EXERCISE AIM - From the records below, copy every line that contains the word "earlier".

# # # # # # #

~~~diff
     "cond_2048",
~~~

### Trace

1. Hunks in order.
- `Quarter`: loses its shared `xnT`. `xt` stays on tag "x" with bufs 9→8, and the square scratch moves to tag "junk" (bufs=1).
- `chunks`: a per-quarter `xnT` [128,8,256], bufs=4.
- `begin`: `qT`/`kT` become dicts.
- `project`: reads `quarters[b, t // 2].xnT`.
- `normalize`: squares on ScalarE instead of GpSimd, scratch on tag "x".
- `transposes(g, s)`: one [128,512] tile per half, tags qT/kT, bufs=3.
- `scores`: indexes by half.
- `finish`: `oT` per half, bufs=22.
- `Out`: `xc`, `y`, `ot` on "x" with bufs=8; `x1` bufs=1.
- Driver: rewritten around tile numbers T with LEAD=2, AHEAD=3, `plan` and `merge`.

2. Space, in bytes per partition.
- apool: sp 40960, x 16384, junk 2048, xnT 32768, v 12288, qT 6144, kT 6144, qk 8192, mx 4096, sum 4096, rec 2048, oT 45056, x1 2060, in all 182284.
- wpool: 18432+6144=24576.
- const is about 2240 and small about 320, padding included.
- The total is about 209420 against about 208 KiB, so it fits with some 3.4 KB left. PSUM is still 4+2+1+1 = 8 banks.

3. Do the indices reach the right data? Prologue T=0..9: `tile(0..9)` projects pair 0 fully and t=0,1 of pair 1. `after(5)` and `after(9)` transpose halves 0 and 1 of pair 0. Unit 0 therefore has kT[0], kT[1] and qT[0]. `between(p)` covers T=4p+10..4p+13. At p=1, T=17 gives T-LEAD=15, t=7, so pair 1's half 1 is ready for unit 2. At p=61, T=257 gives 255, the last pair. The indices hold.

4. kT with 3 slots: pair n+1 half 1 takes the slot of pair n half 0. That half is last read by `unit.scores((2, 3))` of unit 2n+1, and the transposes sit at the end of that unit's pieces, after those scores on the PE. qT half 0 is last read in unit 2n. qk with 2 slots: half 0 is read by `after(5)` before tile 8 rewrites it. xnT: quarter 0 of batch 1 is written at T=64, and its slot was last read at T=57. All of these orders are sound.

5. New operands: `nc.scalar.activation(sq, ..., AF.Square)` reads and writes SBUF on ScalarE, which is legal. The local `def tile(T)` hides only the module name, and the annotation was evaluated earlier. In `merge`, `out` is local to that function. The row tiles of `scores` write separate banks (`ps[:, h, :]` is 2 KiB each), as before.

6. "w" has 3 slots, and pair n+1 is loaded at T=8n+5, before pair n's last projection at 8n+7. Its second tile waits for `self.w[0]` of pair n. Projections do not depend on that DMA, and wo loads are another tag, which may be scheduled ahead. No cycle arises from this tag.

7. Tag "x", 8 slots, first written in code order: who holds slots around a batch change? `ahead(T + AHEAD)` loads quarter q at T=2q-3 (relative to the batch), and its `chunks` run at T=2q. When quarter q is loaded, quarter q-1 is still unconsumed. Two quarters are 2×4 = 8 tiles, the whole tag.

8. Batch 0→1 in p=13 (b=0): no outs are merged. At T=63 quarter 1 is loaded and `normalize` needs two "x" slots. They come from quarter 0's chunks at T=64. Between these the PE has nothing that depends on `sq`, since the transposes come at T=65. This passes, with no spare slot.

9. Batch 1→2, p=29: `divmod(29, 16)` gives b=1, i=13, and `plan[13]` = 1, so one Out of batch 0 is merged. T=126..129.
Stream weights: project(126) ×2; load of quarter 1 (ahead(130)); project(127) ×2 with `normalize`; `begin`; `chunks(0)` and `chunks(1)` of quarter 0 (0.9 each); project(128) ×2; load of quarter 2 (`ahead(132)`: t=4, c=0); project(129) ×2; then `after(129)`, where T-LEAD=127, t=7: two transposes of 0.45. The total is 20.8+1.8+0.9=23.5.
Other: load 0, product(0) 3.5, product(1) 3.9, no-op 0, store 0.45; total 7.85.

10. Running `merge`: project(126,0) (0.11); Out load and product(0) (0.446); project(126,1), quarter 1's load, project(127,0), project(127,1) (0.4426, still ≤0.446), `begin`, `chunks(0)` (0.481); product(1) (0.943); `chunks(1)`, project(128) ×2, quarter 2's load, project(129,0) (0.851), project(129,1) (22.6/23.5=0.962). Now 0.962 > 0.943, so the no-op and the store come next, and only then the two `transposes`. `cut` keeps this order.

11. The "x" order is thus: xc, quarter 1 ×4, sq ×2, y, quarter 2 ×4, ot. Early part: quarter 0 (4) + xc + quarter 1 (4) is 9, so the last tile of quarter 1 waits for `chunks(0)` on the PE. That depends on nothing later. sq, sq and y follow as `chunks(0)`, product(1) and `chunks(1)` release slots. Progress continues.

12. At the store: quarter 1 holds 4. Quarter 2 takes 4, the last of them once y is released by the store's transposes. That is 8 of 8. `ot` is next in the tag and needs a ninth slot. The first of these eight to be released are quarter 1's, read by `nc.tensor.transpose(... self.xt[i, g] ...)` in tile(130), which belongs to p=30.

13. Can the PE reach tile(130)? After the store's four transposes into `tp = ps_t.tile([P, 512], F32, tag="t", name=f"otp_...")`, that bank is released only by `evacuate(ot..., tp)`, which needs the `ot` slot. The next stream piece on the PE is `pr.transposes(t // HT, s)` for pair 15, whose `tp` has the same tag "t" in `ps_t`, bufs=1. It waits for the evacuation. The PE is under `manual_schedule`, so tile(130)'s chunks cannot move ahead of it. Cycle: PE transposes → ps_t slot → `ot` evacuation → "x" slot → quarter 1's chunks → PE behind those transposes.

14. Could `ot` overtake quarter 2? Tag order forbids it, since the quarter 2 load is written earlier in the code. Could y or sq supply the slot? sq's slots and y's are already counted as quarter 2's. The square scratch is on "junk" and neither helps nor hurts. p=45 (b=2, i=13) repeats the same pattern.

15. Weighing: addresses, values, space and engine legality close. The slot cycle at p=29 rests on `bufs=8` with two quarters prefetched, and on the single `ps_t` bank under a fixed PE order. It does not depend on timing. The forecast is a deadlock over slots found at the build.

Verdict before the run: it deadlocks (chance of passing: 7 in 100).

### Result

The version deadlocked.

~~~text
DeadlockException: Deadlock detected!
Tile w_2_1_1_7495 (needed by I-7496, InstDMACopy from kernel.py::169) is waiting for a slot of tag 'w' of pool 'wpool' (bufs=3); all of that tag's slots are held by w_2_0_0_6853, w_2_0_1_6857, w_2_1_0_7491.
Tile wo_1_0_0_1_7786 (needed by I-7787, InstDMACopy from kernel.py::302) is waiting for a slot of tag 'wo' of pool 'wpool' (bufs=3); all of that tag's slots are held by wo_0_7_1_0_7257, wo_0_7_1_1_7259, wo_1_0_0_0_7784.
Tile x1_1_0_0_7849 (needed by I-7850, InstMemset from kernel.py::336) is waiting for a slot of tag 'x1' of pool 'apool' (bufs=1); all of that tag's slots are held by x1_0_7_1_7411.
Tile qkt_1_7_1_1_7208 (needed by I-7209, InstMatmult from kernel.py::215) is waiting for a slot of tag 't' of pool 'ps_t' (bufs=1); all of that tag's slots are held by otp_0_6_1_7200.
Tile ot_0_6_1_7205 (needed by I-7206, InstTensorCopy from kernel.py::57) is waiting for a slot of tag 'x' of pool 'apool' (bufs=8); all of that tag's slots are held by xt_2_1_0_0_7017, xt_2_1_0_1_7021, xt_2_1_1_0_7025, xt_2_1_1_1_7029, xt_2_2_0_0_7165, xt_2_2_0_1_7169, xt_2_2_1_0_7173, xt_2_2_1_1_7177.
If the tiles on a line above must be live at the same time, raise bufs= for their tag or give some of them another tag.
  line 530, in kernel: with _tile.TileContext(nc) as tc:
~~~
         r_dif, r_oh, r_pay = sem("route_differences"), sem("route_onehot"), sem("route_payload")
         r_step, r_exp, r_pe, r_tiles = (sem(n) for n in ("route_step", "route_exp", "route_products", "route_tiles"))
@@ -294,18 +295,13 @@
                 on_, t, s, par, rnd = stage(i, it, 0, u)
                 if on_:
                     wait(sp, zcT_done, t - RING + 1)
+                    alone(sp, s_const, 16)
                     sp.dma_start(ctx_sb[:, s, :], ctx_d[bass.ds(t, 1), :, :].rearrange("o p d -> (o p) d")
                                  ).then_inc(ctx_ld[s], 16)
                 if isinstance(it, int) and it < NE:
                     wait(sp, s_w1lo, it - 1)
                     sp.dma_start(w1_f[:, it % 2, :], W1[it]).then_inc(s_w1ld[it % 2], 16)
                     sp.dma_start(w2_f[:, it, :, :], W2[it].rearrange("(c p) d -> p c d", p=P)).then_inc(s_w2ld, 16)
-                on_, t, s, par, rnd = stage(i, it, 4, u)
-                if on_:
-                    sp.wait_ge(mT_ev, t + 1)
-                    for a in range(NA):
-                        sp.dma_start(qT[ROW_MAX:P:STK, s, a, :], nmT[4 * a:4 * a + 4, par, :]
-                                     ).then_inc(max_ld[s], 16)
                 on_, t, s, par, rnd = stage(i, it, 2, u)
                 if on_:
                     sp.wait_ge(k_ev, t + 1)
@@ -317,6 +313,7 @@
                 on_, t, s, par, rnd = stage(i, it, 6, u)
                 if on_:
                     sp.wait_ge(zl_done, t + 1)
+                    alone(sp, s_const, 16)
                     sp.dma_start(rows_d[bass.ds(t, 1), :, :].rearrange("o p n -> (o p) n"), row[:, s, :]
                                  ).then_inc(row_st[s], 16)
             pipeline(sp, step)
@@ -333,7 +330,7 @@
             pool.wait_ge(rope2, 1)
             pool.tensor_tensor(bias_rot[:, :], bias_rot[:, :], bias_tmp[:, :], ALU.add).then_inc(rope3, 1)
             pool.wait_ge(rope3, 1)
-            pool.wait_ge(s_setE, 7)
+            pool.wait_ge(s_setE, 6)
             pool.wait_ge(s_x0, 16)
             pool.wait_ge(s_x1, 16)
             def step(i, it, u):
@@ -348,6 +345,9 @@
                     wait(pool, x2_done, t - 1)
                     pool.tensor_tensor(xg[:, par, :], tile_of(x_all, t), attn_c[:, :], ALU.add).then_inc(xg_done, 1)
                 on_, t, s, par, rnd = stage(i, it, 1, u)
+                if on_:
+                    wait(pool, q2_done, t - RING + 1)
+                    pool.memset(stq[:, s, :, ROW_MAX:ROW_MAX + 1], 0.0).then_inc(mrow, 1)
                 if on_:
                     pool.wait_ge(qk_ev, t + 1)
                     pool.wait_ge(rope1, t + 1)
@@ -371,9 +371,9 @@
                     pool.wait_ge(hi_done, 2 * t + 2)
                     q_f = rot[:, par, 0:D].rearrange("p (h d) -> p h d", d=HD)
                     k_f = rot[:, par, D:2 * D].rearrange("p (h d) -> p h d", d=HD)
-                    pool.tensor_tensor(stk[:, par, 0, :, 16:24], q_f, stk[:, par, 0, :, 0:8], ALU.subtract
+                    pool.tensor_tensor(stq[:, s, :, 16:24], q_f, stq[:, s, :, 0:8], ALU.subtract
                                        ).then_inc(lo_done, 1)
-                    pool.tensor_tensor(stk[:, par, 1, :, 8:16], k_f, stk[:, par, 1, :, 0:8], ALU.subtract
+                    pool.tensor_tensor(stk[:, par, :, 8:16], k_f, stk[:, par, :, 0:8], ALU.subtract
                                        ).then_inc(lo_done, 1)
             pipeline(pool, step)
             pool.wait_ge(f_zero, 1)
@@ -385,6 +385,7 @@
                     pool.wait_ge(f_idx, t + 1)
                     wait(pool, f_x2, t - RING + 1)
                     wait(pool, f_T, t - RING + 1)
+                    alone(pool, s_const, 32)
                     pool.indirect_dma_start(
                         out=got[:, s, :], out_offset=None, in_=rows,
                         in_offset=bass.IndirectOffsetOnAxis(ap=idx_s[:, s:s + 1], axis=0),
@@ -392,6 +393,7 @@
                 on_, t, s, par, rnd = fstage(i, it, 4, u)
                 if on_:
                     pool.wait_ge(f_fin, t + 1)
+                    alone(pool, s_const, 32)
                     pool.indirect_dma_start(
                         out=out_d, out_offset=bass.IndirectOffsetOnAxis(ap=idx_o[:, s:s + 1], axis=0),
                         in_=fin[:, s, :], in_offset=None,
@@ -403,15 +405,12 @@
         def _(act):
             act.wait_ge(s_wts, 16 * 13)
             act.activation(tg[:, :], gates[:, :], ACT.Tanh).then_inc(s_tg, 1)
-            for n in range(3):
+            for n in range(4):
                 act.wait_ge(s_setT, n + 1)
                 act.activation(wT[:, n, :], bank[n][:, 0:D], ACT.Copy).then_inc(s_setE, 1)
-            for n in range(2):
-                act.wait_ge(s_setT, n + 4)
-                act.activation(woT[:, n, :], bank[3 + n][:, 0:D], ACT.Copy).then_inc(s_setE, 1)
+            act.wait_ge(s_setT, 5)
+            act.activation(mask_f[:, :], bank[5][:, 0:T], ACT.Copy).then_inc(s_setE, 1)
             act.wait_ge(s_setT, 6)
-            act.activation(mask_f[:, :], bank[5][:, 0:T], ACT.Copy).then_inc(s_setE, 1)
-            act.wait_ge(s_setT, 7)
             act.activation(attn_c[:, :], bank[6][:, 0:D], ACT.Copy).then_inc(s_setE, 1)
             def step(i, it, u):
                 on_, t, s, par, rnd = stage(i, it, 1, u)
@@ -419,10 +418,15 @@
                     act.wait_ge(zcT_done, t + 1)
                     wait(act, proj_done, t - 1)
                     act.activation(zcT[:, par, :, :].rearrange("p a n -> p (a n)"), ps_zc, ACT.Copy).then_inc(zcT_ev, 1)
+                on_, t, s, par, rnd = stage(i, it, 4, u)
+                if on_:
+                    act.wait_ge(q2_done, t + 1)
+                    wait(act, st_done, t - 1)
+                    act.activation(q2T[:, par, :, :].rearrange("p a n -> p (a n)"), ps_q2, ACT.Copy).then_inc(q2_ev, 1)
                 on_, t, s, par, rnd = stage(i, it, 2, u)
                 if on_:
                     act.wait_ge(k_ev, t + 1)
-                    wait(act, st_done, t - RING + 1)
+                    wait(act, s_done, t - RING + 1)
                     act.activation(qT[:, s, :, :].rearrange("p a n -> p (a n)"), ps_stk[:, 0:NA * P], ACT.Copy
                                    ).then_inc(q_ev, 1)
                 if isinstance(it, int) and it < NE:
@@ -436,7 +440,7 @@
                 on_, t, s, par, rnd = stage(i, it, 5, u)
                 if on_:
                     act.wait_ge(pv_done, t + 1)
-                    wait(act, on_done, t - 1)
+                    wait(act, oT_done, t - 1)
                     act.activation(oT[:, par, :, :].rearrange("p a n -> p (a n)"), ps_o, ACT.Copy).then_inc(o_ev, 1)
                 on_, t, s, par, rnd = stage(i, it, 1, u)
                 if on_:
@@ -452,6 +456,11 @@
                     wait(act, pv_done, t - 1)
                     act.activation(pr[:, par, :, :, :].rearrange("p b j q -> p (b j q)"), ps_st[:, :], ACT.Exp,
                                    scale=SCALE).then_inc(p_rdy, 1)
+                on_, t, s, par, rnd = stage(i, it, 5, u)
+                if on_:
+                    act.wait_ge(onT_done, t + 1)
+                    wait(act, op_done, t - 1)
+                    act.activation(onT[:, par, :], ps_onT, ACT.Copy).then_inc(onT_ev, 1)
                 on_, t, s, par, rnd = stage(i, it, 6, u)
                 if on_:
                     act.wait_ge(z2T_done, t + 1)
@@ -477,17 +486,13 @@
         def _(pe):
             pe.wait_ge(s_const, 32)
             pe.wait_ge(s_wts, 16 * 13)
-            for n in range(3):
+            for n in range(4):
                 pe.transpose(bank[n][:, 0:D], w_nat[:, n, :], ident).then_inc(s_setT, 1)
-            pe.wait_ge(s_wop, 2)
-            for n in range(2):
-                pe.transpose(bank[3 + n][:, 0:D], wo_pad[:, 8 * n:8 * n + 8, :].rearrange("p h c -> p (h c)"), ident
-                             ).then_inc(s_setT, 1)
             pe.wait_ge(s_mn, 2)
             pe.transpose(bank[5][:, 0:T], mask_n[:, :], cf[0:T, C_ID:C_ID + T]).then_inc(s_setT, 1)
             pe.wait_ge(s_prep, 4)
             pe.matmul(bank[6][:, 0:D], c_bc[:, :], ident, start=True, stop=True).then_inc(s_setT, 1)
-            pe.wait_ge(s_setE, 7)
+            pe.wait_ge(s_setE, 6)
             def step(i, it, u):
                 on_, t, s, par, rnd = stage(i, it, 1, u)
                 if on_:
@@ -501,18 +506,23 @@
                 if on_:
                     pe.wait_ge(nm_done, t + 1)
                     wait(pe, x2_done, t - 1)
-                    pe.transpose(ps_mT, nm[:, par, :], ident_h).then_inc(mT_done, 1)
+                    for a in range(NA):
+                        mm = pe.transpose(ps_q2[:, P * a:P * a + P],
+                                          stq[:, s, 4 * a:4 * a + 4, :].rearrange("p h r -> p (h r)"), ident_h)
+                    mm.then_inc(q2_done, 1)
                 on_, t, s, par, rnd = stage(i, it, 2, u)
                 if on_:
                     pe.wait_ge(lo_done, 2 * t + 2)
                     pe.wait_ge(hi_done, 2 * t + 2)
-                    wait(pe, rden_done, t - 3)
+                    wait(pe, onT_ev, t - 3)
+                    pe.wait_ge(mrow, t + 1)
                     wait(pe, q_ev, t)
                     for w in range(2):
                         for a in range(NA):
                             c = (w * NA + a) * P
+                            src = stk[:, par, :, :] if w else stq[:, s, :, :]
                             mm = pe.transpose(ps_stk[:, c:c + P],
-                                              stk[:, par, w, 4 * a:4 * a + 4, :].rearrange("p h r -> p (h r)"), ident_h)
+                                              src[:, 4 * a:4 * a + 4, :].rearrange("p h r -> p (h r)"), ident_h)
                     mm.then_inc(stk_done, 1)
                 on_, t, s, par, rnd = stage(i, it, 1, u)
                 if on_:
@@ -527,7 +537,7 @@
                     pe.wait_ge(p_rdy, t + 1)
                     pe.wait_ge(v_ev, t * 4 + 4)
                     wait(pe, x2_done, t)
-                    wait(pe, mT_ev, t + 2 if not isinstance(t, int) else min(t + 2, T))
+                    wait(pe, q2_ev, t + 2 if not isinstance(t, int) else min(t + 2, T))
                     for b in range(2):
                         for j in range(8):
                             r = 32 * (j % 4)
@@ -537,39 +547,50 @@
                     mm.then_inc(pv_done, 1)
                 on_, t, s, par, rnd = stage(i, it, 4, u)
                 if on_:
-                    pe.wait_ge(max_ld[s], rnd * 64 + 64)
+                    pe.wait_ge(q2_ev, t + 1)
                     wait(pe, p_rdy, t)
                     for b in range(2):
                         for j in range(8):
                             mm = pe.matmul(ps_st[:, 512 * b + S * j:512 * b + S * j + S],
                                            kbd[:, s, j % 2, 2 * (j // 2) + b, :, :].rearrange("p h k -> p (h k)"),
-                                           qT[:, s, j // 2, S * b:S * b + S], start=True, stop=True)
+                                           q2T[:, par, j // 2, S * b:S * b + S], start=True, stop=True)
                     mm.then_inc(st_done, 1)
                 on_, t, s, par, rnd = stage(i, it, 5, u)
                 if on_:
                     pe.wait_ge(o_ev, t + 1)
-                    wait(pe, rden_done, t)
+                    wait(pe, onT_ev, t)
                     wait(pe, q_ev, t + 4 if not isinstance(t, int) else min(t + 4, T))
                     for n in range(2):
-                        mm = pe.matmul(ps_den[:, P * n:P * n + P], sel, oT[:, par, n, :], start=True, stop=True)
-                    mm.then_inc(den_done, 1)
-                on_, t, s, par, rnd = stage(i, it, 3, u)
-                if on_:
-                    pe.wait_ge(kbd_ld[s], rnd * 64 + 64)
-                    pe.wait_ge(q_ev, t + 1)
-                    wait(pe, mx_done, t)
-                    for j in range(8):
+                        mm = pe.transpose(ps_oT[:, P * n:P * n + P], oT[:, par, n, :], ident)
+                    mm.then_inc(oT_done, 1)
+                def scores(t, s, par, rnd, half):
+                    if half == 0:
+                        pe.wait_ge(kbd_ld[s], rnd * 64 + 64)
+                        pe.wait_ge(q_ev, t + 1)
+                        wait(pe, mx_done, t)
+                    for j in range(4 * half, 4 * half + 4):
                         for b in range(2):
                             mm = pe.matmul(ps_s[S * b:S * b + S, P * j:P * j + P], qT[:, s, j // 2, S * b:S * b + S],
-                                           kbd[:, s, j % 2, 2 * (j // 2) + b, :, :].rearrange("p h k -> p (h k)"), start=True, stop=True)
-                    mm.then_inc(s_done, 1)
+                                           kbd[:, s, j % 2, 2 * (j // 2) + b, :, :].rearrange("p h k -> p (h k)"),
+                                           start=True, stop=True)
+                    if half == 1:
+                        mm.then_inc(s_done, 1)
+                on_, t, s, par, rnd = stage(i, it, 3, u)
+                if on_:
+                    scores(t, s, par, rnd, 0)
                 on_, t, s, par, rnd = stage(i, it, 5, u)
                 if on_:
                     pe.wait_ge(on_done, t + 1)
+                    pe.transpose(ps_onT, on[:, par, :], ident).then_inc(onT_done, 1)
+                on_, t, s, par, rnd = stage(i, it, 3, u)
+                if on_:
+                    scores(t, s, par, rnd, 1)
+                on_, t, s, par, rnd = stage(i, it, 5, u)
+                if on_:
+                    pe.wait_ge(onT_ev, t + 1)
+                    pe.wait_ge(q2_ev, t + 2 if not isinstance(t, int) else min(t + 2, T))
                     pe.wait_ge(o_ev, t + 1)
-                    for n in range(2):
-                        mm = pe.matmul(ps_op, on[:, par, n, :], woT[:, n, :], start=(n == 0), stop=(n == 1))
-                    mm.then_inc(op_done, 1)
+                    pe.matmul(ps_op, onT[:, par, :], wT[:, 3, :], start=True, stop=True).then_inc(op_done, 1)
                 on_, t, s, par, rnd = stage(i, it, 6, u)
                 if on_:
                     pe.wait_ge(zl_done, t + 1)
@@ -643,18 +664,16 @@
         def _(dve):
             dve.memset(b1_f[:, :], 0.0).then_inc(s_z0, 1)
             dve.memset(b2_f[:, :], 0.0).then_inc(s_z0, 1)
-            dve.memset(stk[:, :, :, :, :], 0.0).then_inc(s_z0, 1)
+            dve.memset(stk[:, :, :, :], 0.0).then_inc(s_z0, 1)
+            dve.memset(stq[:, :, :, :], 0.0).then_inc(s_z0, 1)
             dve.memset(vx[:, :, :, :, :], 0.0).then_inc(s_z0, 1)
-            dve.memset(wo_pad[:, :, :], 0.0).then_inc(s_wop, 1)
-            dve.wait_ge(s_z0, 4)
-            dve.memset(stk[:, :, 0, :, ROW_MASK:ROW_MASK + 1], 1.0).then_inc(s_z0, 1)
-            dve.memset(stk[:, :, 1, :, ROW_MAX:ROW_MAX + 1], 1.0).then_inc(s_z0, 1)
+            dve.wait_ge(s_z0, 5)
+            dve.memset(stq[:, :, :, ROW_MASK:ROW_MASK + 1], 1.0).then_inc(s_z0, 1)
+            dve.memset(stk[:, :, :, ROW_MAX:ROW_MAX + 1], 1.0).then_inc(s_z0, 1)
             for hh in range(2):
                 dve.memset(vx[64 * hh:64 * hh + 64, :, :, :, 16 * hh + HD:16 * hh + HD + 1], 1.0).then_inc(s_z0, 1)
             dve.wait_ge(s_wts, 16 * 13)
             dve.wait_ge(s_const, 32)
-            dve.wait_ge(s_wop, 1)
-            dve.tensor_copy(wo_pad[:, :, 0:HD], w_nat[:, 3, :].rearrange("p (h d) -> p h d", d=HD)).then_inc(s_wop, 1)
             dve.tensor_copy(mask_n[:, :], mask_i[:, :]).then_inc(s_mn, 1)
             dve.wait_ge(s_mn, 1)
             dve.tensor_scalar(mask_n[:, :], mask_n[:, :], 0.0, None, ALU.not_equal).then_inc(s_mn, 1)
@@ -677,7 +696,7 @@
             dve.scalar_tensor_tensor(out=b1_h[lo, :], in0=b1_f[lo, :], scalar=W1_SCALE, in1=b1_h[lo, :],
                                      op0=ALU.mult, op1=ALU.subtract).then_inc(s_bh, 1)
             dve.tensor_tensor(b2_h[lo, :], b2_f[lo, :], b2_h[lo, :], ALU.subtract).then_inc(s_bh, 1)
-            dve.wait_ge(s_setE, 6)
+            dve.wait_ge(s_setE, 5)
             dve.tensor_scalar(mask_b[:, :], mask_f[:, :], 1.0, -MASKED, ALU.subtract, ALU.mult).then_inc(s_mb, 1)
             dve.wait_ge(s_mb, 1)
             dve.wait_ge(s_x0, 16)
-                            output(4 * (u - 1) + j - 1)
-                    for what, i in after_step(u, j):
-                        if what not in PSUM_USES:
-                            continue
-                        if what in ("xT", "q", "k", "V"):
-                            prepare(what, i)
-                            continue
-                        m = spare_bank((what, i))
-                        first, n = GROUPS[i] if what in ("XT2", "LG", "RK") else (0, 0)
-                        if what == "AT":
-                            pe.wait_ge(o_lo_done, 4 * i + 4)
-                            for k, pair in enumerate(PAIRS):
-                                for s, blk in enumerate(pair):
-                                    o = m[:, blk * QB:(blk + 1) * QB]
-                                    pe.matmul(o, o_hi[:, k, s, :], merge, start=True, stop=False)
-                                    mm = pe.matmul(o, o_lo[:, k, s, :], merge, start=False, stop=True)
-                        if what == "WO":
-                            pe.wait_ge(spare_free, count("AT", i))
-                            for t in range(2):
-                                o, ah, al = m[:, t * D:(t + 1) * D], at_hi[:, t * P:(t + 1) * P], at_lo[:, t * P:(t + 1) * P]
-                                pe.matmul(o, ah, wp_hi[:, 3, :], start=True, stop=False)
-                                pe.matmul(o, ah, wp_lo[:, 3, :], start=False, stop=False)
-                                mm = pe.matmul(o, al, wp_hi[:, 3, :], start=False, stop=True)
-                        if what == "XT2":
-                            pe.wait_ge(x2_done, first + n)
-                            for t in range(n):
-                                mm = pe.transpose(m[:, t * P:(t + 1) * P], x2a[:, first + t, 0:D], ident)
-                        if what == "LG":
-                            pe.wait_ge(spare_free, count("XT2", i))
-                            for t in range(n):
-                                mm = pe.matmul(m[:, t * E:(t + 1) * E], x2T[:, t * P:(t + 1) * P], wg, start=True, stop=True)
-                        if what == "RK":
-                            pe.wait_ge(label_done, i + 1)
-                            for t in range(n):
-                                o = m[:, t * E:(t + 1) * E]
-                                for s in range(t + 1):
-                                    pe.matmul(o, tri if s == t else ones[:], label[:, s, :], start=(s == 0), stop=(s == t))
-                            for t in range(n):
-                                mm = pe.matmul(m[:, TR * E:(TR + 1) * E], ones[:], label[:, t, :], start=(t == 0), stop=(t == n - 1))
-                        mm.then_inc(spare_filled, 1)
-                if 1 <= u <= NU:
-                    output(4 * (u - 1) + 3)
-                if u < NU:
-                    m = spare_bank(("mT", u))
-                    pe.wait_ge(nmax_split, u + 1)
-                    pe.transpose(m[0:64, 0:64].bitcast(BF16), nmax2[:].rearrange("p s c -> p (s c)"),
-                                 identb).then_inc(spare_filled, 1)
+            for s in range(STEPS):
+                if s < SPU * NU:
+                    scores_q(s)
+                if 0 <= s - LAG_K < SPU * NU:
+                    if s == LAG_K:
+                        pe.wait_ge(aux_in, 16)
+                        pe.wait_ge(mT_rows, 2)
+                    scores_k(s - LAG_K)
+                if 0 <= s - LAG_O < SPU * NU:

# # # # # # #

EXPECTED OUTPUT -
5. New operands: `nc.scalar.activation(sq, ..., AF.Square)` reads and writes SBUF on ScalarE, which is legal. The local `def tile(T)` hides only the module name, and the annotation was evaluated earlier. In `merge`, `out` is local to that function. The row tiles of `scores` write separate banks (`ps[:, h, :]` is 2 KiB each), as before.
14. Could `ot` overtake quarter 2? Tag order forbids it, since the quarter 2 load is written earlier in the code. Could y or sq supply the slot? sq's slots and y's are already counted as quarter 2's. The square scratch is on "junk" and neither helps nor hurts. p=45 (b=2, i=13) repeats the same pattern.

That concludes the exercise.